▸ **Required action**: In the entries that follow, how many lines contain "cols"? Answer with the number only.

[Stored data]
..............................

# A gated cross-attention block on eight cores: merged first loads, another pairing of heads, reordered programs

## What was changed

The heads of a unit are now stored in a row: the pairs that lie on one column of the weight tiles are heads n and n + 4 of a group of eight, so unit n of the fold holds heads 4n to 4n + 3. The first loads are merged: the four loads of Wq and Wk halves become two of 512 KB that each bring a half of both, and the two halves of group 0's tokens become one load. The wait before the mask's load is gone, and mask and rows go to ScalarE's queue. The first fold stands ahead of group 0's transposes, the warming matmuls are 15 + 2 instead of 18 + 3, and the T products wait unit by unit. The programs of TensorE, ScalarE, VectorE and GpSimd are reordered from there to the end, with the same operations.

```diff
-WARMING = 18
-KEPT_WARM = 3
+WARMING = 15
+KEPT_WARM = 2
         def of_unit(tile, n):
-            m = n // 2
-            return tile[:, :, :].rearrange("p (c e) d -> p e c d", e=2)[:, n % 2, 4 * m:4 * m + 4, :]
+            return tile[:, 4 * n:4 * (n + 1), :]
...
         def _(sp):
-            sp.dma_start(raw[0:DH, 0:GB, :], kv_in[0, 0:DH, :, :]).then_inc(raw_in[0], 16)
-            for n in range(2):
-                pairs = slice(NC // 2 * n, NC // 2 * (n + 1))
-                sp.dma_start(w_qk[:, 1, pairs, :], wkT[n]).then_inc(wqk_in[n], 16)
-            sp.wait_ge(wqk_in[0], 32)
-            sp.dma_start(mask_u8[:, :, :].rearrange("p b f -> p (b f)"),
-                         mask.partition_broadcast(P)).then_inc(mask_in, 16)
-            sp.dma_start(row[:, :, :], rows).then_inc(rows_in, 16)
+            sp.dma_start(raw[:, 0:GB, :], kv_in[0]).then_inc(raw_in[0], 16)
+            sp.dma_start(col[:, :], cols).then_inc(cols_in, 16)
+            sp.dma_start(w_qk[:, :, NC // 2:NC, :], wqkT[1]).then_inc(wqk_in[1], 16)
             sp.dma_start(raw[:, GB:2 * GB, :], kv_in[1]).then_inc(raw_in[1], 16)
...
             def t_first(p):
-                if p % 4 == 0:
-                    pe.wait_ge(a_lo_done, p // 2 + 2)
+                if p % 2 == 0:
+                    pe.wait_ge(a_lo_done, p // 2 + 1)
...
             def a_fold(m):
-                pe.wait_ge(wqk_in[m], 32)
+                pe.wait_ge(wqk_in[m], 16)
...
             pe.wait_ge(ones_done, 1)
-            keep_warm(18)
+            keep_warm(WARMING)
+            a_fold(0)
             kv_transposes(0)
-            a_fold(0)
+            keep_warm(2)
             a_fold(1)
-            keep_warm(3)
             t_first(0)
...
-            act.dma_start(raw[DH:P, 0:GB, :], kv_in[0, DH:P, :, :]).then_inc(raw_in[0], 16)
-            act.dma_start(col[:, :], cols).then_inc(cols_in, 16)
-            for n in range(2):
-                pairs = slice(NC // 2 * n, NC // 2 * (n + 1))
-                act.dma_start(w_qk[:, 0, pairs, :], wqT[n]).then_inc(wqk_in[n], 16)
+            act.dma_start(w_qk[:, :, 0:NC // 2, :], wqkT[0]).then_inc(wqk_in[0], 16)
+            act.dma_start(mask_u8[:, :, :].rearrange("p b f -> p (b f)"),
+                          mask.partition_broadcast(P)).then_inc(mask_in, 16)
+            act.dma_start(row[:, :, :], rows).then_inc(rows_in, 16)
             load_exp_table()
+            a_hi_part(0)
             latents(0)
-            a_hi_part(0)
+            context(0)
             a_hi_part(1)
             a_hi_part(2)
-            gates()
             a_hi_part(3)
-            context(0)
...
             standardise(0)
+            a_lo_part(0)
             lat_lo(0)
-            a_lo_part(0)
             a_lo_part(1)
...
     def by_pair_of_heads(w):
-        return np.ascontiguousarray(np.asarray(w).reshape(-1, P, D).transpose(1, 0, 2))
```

..............................

▸ **Solution to this problem**: 2